1) Ajouter 0,5 mL de culture de levure de nuit à 50 mL de milieu YPD (composition : 1 L de milieu liquide contient 10 g d'extrait de levure, 20 g de polypeptone, 20 g de D-glucose ; pour le milieu solide, ajouter 2 % d'agar supplémentaire).

2) Incuber à 30°C pendant environ 6 heures, jusqu'à ce que l'OD660 soit de 1 à 2. Lorsque vous utilisez des diploïdes, mesurez l'OD660 à 2-4.

3) Centrifugeuse à 1 000×g pendant 5 minutes.

4) Remettre le culot en suspension dans 10 mL de solution A (composition : 100 mM d'acétate de lithium, 10 mM de Tris-HCl pH 7,5, 1 mM d'EDTA), puis centrifuger à 1 000×g pendant 5 minutes.

5) Esuspendre le culot dans la solution A jusqu'à ce que la DO660 soit de 150.

6) Aliquoter 100 µL de la suspension cellulaire dans un tube et incuber à 30°C pendant 1 heure.

7) Ajoutez 5 µg du vecteur (ADN circulaire ou linéaire) et 150 µg d'ADN porteur (qui a été chauffé à 100°C pendant 10 minutes puis refroidi rapidement).

Remarque : pAUR101 nécessite un ADN linéaire pour la transformation.
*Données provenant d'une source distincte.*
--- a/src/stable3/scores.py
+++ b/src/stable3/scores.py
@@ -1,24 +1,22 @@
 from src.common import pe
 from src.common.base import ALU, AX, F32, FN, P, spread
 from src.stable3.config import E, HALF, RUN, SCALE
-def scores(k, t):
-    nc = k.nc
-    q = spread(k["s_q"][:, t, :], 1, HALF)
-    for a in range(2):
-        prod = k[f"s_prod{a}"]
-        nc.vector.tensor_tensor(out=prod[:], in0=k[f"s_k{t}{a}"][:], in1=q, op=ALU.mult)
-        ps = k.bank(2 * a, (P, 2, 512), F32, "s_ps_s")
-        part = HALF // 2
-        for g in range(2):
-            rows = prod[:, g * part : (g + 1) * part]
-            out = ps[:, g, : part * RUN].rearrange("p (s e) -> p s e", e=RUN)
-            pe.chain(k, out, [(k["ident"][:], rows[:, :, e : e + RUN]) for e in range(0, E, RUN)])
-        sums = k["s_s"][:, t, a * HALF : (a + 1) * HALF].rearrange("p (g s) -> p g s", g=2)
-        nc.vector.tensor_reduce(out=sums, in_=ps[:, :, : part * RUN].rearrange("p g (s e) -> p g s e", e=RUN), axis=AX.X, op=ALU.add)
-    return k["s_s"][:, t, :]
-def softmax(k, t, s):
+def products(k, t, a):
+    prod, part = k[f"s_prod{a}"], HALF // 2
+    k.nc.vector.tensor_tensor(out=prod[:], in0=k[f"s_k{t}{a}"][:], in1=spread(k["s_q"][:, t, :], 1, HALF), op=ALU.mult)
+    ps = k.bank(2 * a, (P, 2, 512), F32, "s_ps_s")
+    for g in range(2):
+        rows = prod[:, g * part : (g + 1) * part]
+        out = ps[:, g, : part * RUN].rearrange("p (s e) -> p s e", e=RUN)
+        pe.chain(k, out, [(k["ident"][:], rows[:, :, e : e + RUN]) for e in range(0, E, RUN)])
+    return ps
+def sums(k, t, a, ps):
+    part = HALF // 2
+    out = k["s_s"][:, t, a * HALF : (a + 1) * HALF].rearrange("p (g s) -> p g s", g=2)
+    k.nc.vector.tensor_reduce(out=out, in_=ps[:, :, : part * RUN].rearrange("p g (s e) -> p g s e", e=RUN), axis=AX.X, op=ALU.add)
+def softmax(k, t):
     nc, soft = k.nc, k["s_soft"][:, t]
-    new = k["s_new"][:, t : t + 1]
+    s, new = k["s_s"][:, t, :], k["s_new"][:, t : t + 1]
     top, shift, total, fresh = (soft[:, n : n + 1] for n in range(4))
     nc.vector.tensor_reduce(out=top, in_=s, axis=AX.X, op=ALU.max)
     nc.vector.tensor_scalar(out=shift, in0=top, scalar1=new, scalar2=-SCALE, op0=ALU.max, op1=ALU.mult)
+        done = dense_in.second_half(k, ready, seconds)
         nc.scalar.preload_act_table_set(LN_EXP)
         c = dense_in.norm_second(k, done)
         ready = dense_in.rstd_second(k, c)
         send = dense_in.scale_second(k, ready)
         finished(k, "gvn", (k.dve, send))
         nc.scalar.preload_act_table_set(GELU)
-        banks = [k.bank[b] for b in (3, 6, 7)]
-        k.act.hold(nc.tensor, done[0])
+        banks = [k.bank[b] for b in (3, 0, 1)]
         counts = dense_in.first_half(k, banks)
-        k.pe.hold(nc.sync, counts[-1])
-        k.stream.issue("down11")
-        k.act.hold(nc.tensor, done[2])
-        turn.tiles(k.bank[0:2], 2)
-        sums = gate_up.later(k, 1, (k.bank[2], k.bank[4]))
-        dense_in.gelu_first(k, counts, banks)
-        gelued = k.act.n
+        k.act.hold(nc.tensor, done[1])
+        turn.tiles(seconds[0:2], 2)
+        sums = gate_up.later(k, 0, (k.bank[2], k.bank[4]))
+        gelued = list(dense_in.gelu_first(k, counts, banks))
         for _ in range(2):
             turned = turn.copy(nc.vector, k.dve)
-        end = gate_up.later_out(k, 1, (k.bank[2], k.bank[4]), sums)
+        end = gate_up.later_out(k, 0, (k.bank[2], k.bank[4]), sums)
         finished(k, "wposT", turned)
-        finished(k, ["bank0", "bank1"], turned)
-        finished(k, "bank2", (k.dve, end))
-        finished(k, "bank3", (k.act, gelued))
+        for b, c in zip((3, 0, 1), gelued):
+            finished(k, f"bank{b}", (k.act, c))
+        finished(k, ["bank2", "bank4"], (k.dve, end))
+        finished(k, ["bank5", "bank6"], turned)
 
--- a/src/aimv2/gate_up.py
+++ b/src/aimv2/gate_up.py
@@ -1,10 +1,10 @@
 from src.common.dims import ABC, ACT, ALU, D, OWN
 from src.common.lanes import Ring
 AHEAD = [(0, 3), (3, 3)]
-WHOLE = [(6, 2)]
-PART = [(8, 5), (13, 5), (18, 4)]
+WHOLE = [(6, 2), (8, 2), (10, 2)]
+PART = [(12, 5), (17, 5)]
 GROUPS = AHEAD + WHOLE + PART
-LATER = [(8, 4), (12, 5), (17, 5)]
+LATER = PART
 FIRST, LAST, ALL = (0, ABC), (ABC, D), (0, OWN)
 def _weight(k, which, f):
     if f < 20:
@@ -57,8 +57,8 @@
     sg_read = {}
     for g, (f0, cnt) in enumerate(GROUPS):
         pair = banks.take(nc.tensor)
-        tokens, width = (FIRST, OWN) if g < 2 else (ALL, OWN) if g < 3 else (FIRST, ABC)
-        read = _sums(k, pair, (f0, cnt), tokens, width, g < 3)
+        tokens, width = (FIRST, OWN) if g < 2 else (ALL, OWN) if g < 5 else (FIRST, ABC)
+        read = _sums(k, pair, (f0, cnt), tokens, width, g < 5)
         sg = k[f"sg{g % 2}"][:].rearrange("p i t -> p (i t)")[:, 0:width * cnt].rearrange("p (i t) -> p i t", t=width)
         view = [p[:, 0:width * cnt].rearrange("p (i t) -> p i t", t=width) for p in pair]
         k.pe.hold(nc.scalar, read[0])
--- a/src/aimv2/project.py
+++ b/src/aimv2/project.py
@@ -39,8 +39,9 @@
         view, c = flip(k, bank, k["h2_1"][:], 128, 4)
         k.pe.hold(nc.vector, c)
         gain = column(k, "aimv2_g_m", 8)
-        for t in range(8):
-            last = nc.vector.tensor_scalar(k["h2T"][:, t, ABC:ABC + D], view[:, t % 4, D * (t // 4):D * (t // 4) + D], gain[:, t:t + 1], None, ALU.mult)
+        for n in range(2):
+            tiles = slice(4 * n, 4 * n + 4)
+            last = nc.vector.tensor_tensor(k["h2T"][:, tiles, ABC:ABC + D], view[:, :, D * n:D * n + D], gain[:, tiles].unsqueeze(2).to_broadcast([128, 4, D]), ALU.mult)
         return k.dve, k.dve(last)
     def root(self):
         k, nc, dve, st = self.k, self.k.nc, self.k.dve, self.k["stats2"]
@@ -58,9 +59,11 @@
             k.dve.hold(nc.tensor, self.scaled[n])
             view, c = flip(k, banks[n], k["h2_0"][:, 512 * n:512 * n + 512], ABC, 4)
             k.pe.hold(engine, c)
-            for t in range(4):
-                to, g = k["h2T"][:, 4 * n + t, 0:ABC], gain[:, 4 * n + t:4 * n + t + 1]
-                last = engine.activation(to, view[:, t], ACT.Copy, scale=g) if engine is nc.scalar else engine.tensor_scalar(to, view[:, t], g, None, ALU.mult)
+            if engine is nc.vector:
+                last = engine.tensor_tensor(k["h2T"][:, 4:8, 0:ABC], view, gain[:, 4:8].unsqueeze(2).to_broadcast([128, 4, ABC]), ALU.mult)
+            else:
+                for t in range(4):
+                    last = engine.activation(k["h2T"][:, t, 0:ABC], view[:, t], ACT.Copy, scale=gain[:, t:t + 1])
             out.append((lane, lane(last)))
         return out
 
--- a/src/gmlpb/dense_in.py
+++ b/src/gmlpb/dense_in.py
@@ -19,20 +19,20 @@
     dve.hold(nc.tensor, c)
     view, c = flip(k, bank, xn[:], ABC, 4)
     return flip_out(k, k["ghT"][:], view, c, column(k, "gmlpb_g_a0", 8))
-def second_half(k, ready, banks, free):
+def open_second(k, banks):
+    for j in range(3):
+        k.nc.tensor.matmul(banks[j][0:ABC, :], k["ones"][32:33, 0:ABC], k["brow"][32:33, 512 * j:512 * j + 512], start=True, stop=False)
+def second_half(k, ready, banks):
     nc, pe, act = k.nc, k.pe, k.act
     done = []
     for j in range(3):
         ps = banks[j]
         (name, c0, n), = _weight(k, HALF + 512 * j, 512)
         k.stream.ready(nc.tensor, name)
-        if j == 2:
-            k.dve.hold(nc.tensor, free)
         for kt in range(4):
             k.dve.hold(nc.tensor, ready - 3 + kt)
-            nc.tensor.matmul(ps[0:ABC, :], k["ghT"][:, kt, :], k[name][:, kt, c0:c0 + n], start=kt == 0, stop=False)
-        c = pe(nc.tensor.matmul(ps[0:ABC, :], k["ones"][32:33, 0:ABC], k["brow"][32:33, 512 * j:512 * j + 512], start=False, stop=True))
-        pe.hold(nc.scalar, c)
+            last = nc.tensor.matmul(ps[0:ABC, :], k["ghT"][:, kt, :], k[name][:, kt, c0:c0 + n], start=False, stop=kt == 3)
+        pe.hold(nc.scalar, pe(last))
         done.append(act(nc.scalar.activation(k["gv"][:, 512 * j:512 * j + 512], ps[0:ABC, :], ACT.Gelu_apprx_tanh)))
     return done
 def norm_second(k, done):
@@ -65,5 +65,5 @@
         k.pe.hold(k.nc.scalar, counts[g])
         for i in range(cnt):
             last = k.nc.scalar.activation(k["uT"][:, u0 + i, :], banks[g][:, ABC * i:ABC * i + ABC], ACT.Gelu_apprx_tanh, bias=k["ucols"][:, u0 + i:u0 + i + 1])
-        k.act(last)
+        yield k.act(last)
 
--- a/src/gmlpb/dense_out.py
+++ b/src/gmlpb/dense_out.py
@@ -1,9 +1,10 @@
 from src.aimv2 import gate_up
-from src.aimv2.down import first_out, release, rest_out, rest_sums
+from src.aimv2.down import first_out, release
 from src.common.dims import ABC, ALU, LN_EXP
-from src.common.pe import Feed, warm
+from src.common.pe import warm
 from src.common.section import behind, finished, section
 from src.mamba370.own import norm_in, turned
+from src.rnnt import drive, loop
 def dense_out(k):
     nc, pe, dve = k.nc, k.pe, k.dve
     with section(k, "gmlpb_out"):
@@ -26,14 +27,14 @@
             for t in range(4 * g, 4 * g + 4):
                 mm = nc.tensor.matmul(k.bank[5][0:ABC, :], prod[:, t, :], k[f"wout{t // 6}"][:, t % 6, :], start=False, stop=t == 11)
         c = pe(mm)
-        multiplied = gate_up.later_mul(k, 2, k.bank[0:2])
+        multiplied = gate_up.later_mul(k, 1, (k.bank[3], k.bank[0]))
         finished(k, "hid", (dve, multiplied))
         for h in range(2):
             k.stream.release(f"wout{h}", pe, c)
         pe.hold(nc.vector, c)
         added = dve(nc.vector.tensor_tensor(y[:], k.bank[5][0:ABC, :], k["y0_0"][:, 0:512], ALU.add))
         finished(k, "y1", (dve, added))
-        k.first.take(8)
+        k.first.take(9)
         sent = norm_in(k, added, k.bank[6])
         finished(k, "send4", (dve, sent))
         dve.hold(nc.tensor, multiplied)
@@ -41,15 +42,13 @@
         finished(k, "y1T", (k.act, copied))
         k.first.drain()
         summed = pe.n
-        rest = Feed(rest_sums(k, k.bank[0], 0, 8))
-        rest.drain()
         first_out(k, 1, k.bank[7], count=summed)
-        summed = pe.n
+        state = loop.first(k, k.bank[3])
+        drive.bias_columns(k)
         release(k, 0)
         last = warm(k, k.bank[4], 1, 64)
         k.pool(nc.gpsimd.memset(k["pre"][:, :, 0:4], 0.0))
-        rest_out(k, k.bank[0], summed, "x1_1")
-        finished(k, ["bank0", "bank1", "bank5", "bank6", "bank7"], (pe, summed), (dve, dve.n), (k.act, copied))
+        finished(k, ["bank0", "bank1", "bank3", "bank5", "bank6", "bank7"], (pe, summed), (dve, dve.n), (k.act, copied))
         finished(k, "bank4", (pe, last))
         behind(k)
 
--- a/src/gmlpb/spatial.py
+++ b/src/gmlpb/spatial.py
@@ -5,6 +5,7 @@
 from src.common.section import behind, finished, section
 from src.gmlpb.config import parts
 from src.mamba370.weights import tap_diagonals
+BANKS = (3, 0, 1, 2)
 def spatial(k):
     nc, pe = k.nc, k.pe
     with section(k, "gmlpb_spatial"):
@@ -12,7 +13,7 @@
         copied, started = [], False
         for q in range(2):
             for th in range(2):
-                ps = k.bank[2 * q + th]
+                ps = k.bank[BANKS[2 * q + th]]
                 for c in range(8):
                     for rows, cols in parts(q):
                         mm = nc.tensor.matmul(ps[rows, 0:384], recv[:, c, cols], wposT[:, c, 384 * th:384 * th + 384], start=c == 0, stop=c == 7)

L'utilisation d'ADN circulaire réduira l'efficacité de la transformation ou pourrait même échouer. pAUR112 et pAUR123 nécessitent un ADN plasmidique complet pour la transformation.

8) Ajouter 850 µL de Solution B (composition : dissoudre 40 g de Polyéthylène Glycol 4000 dans 100 mL de Solution A et bien mélanger, préparer fraîche avant utilisation), et mélanger doucement.
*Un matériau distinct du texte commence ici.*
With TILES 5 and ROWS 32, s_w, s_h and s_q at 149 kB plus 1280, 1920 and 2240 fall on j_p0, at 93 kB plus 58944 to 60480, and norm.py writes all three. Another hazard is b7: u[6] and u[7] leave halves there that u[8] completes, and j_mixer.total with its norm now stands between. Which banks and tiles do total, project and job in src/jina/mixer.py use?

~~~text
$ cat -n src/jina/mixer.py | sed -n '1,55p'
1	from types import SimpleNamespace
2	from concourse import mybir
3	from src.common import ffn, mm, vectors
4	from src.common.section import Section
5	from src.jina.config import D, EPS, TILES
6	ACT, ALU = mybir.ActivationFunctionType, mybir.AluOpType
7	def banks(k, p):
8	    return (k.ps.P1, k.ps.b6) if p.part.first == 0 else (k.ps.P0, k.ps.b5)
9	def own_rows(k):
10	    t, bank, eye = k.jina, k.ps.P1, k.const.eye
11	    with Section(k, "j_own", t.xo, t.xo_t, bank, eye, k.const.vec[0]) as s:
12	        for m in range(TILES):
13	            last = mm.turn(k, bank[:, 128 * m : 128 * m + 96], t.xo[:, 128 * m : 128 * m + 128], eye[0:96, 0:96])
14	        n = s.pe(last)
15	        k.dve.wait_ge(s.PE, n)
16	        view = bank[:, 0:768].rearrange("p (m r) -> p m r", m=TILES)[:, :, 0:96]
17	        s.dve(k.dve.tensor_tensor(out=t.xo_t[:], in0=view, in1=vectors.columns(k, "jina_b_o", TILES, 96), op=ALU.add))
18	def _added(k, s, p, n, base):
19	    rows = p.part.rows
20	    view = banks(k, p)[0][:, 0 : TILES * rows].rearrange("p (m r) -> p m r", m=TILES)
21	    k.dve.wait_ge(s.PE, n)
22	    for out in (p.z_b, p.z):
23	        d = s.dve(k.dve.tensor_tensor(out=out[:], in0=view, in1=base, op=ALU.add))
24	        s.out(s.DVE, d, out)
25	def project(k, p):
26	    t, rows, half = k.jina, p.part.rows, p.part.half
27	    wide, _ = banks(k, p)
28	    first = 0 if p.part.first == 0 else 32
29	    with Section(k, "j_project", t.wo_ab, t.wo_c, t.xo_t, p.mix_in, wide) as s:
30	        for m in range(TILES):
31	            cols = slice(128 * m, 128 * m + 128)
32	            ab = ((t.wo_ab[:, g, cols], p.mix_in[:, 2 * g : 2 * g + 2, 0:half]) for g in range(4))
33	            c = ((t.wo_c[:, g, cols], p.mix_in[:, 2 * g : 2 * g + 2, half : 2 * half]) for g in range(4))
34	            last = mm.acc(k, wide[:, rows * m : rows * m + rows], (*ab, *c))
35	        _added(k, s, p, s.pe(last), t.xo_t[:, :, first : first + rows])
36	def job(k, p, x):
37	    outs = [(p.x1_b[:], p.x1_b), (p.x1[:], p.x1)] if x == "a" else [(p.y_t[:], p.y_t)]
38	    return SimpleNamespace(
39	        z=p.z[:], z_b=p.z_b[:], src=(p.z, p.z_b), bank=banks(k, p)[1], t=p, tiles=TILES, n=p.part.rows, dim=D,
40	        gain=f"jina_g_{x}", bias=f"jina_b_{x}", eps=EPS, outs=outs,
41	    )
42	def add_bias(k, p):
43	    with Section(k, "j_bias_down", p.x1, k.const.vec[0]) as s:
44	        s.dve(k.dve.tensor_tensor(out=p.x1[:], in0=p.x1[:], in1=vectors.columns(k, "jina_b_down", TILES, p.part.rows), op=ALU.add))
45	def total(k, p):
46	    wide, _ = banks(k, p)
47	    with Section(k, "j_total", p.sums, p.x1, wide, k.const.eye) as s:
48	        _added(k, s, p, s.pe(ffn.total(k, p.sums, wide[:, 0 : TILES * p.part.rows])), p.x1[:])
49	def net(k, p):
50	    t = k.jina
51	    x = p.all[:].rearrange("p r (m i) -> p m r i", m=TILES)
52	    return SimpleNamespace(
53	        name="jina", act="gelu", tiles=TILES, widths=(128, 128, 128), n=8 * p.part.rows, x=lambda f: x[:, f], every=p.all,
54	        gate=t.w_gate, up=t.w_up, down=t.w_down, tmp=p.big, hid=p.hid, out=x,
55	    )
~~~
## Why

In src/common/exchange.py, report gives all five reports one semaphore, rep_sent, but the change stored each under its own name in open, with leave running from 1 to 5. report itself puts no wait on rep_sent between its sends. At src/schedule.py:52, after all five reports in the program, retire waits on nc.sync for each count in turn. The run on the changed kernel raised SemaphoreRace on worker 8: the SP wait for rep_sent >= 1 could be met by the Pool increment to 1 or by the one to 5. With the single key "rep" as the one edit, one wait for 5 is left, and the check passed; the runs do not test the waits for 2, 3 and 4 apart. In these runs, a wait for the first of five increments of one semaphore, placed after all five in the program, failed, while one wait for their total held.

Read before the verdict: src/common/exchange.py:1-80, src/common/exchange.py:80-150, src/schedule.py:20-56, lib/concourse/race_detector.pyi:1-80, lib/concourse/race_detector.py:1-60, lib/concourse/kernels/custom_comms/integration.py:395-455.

9) Incuber à 30°C pendant 30 minutes, puis à 42°C pendant 15 minutes.

10) Placer à température ambiante pendant 10 minutes.

11) Centrifuger à 5 000 tr/min pendant 1 minute et remettre le culot en suspension dans 5 ml de milieu YPD.

12) Incuber à 30°C pendant 6 heures ou toute la nuit.

13) Centrifuger à 5 000-10 000 tr/min et remettre le culot en suspension dans 1 à 10 ml de NaCl à 0,9 %.

14) Déposer 100 µL de la suspension cellulaire sur des plaques de milieu sélectif YPD (contenant une certaine concentration d'AbA, selon le type de souche).Incuber à 30°C pendant 3 à 4 jours jusqu'à ce que la transformation soit complète.

15) Choisissez des transformants positifs et/ou déterminez l’efficacité de la transformation (exprimée en nombre de colonies transformées par microgramme d’ADN plasmidique).

Documents:

Fiche de données de sécurité

60231_FDS_HB220420_FR.pdf

Manuels

60231_Manuel_HB250116_FR.pdf

Chiffres

Figure 1. Tableau de croissance des plaques de levure

Souche expérimentale:GS115

Quantité d'utilisation : 0,05 μg/mL、0,1 μg/mL、0,5 μg/mL、1 μg/mL

Traitement: 3-5 Jours à 30°C

La rangée supérieure est le produit Yeasen et la rangée inférieure est la marque T*.